| Exercise instructions |
Reproduce exactly the lines below from the one containing "L0_xattn_ffn_Wv: float32 [256, 256]" through the one containing "L3_xattn_wk1: float32 [256, 2048]", including both, and nothing else.
[Given records Boundary: Start]
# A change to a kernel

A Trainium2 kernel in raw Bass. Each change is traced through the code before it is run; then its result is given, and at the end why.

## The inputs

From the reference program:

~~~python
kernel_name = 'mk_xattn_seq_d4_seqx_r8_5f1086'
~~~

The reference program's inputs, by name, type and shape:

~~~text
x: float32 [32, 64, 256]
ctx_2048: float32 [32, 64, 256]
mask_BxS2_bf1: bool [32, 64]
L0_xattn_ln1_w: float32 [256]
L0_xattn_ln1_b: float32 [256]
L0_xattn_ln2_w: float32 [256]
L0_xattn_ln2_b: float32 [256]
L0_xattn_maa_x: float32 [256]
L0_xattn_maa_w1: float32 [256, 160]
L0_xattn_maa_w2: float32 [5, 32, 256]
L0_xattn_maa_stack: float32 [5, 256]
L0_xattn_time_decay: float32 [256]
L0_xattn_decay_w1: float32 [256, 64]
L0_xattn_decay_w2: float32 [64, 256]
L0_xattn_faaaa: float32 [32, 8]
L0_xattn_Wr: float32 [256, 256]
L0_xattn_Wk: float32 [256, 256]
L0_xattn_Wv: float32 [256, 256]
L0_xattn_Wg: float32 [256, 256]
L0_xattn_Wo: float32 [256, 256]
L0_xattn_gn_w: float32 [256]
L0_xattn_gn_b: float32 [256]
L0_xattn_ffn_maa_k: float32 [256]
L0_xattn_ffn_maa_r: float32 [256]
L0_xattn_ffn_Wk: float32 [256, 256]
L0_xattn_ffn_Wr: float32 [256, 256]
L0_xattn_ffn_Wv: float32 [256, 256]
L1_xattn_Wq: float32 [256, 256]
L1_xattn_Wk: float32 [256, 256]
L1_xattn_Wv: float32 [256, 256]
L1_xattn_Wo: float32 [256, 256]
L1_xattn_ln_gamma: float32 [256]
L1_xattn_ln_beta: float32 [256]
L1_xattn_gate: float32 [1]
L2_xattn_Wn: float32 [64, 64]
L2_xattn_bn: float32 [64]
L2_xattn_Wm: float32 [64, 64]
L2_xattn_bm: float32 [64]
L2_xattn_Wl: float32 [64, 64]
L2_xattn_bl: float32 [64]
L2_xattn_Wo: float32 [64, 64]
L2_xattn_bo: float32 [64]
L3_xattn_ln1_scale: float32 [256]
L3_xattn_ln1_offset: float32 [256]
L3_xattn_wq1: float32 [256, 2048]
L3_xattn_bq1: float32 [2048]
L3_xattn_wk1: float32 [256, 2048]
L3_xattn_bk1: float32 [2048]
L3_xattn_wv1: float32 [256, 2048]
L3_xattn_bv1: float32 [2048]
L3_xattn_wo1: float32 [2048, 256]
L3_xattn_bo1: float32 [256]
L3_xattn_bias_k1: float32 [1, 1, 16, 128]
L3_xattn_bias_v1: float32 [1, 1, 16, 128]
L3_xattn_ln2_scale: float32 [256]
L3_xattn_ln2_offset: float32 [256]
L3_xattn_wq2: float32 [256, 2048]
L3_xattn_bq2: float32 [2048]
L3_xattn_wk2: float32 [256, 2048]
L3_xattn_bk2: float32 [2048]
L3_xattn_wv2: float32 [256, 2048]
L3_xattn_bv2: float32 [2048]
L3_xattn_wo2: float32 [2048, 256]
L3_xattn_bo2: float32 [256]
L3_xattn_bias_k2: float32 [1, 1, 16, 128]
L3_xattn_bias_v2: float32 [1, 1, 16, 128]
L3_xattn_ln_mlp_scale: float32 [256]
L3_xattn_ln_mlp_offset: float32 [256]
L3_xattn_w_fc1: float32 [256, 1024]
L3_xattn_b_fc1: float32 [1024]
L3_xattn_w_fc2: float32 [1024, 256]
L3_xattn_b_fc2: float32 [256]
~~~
[Given records Boundary: End]
| Solution to the exercise |
L0_xattn_ffn_Wv: float32 [256, 256]
L1_xattn_Wq: float32 [256, 256]
L1_xattn_Wk: float32 [256, 256]
L1_xattn_Wv: float32 [256, 256]
L1_xattn_Wo: float32 [256, 256]
L1_xattn_ln_gamma: float32 [256]
L1_xattn_ln_beta: float32 [256]
L1_xattn_gate: float32 [1]
L2_xattn_Wn: float32 [64, 64]
L2_xattn_bn: float32 [64]
L2_xattn_Wm: float32 [64, 64]
L2_xattn_bm: float32 [64]
L2_xattn_Wl: float32 [64, 64]
L2_xattn_bl: float32 [64]
L2_xattn_Wo: float32 [64, 64]
L2_xattn_bo: float32 [64]
L3_xattn_ln1_scale: float32 [256]
L3_xattn_ln1_offset: float32 [256]
L3_xattn_wq1: float32 [256, 2048]
L3_xattn_bq1: float32 [2048]
L3_xattn_wk1: float32 [256, 2048]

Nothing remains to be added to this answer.